Got back all the antibodies-- all negative. One was elevated a lot more than the others but within range so still negative.

So . . . the neuro who was almost certain of his diagnosis two weeks ago has changed his mind, which is kind of what I was expecting but it's still a blow. He said he still wants to see me and I shouldn't give up on finding an answer, but he's not sure MG is that answer. He's still going to write the mestinon prescription though. He said if I think it's helping I should have it because it's very safe and won't hurt anything, and who knows what will turn up later. He hasn't done the single fiber EMG yet because he said he didn't think it would show anything since most of my weakness is around my face and neck. So that could still happen at some point.

I guess in the meantime I'm going back to rheumatology to be worked up for myositis. Maybe, anyway. My last CK was normal so idk if she'll still want to do the muscle biopsy and all. And she said she might order a second standard EMG because she was unhappy with how it was done before.

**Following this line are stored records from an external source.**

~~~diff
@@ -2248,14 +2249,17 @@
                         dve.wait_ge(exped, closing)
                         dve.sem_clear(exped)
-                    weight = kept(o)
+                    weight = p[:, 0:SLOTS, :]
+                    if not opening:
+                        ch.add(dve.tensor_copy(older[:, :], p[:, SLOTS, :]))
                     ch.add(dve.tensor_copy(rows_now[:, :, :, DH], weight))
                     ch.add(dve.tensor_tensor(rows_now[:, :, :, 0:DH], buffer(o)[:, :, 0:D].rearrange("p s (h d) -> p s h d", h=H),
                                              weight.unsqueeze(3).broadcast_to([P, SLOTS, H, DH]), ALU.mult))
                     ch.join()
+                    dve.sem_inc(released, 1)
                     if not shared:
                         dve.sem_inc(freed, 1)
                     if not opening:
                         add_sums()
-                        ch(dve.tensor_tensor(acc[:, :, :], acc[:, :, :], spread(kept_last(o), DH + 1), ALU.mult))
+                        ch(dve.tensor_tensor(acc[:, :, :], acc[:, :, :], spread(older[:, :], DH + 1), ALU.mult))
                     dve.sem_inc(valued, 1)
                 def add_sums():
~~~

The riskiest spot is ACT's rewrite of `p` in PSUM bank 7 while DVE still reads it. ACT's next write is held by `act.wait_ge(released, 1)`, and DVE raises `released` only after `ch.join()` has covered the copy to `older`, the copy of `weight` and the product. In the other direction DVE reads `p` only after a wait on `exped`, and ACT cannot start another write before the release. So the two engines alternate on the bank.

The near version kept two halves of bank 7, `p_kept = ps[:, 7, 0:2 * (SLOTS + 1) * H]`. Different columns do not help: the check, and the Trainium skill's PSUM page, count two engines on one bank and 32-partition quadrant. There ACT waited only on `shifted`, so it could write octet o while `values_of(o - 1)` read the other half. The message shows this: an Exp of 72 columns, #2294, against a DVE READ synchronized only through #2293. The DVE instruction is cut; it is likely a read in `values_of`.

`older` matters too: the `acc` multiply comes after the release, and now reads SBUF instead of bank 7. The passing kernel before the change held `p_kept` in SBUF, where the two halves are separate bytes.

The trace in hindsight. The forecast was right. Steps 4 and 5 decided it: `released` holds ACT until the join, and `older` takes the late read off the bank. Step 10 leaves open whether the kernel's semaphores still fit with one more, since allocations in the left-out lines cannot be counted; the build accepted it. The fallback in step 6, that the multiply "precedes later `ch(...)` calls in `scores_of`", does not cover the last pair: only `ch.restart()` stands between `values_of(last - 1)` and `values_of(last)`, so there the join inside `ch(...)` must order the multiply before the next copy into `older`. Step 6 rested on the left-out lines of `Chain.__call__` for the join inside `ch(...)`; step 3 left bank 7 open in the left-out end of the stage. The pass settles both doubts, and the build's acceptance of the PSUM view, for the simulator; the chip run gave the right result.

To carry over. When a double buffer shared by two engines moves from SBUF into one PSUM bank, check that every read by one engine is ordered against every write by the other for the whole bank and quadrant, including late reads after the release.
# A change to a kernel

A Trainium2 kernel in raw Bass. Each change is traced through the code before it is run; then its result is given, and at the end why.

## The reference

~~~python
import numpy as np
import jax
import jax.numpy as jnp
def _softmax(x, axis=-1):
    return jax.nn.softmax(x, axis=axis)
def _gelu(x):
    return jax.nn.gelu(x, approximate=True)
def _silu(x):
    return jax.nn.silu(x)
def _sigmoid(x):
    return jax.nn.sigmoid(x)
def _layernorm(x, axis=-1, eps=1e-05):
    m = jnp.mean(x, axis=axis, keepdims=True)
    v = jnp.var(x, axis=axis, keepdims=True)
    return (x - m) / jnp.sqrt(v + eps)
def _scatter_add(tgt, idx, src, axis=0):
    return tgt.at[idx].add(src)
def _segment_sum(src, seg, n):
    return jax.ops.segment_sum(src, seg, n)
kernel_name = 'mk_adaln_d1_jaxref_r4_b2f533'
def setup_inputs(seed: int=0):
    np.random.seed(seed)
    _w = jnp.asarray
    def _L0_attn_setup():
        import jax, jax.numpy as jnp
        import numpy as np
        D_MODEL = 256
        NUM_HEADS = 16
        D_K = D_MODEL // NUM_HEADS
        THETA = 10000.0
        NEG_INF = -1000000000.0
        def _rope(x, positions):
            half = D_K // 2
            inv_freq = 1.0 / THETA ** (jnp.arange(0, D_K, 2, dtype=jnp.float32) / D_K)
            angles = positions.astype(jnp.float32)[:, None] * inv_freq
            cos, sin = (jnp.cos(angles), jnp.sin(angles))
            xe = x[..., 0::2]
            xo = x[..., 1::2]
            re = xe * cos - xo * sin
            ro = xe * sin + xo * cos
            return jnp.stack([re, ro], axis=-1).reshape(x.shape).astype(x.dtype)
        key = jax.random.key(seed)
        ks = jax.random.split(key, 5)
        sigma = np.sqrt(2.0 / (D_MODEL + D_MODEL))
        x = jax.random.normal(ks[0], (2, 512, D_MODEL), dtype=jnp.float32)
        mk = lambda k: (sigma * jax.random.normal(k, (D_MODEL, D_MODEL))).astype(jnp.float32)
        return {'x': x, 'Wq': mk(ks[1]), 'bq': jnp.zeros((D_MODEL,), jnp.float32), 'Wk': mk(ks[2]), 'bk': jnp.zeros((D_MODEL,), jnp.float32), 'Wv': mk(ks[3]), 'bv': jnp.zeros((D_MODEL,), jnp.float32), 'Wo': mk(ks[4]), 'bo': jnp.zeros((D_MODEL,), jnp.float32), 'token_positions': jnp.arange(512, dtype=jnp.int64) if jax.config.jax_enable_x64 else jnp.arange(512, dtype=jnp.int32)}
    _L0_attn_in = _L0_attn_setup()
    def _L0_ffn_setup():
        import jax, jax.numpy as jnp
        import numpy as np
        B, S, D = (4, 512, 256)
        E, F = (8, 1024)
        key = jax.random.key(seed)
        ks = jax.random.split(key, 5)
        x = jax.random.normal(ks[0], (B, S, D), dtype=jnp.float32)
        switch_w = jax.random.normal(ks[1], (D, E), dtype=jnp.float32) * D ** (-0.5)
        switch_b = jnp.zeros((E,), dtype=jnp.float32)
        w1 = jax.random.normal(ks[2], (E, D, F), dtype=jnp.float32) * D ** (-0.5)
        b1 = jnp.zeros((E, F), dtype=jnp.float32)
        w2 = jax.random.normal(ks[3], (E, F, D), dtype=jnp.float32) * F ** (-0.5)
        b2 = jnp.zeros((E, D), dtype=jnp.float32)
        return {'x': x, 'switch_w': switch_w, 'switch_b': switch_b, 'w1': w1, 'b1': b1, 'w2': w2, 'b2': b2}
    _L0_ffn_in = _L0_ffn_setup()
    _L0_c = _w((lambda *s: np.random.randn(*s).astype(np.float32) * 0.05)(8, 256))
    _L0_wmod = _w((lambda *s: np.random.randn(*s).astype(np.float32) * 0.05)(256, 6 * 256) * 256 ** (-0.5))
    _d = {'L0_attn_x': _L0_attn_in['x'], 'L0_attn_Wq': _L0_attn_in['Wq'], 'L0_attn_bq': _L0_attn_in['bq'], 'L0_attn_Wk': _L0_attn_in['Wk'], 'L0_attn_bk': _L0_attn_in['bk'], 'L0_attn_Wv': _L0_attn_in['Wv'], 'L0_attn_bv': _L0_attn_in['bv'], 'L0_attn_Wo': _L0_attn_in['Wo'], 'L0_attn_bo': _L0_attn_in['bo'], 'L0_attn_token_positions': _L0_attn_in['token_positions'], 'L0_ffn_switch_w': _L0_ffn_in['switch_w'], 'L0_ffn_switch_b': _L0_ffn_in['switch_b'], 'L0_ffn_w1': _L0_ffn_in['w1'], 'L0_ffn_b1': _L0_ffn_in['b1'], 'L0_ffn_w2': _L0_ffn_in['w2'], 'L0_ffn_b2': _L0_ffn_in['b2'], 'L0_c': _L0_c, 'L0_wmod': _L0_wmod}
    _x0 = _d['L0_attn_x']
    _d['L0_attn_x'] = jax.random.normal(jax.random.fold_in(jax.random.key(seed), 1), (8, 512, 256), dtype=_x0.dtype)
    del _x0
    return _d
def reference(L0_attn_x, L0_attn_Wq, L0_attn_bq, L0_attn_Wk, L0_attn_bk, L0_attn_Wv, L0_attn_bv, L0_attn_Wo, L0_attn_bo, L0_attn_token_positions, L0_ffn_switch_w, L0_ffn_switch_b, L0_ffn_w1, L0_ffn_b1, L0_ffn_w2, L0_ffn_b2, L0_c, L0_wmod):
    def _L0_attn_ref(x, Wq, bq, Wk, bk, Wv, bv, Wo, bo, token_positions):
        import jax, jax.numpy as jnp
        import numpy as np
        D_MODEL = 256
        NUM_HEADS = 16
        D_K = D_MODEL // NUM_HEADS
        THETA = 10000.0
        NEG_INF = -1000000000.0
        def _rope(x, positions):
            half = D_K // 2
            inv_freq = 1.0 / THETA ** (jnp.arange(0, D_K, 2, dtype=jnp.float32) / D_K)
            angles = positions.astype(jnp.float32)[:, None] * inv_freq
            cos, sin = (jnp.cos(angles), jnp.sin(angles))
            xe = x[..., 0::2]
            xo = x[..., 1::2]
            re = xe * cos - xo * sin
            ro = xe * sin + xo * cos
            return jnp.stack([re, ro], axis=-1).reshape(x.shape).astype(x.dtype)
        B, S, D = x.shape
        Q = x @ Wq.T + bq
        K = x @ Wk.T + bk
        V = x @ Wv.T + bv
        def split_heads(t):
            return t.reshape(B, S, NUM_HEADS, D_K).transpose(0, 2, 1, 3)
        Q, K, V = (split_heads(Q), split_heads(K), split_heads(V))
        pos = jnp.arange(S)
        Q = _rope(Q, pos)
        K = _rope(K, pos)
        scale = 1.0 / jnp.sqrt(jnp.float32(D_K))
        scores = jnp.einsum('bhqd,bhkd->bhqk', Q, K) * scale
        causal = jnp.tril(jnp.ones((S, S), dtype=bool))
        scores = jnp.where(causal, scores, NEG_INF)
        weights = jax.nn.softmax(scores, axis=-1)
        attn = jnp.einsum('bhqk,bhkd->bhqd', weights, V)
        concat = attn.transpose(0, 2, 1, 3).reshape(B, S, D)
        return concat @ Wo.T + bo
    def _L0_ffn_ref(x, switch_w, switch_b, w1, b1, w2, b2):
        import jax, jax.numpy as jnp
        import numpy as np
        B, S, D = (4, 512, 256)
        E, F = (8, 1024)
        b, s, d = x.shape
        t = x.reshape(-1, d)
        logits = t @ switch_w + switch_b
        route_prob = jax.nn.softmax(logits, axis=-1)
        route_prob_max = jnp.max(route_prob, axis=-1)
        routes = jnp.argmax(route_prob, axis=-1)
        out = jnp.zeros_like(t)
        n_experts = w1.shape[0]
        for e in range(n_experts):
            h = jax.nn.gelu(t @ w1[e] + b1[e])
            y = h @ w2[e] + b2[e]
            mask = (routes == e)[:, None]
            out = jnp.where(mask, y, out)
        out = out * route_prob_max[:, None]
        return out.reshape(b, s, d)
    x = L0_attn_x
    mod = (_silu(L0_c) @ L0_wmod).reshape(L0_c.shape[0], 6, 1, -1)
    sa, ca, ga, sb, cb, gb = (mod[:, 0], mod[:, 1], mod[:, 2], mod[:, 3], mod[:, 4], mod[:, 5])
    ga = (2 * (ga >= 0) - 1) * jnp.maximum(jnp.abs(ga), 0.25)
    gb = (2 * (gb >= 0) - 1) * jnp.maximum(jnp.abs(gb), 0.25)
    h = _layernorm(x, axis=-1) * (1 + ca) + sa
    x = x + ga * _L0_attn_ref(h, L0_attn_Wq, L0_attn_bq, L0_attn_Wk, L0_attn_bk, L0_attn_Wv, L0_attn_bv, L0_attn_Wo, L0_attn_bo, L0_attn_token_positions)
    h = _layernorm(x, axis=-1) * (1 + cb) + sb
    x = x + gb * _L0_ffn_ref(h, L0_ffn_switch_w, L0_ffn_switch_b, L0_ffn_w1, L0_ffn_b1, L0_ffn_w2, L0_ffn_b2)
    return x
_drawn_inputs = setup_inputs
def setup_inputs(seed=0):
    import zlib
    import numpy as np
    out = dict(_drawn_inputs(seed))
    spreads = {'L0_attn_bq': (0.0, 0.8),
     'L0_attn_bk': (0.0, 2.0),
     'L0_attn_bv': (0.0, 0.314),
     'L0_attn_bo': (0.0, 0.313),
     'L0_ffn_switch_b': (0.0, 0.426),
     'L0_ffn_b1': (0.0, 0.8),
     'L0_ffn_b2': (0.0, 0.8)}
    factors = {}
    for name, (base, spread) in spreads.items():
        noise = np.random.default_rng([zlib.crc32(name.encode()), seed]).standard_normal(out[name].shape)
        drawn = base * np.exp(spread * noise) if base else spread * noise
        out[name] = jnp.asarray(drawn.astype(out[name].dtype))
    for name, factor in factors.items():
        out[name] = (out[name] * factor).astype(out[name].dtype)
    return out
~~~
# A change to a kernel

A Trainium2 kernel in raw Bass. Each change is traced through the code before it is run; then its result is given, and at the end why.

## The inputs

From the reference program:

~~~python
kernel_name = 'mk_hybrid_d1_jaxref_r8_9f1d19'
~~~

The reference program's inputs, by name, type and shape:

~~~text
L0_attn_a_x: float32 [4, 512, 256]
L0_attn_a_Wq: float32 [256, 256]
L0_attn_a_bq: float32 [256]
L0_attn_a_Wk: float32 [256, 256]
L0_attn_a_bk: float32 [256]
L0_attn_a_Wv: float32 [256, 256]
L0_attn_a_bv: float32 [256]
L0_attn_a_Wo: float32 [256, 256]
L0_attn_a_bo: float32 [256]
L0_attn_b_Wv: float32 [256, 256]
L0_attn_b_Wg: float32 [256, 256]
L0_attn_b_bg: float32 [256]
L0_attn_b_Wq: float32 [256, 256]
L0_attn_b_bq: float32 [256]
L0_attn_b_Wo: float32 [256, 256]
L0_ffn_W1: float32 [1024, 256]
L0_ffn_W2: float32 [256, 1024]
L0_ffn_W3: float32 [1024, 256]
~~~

Interestingly, I've gone off vicodin, which I've been on for a few years now for the fibro pain (it didn't respond to standard treatment. It actually DID respond to plaquenil and methotrexate but once all the lupus tests were negative no one wanted to keep me on it). Apparently it was masking a chronic low-grade fever (because of the tylenol I guess). Either that or the fever is new, but it showed up the day after I stopped the vicodin completely so it would be an interesting coincidence. Temps have been hovering around 99.5 in the evening, normal in the daytime. No cold symptoms or anything to explain it. I guess if it keeps up that'll be something to discuss with the rheumatologist.

Basically I'm wondering if I should just resign myself to not having any answers at this point. It seems unlikely that anyone will find anything. They seem to be just sitting back to wait for the next symptom to reveal itself. And I got the "it could be worse" lecture from the neuro when expressing frustration with the lack of answers. I do get that it could be worse and I am grateful it's not MS or ALS or any of the other things for which they've tested. But at the same time it's still not normal and I don't feel like I should just have to live with it because it's not as bad as it could be. Unfortunately I think that's pretty much where we are.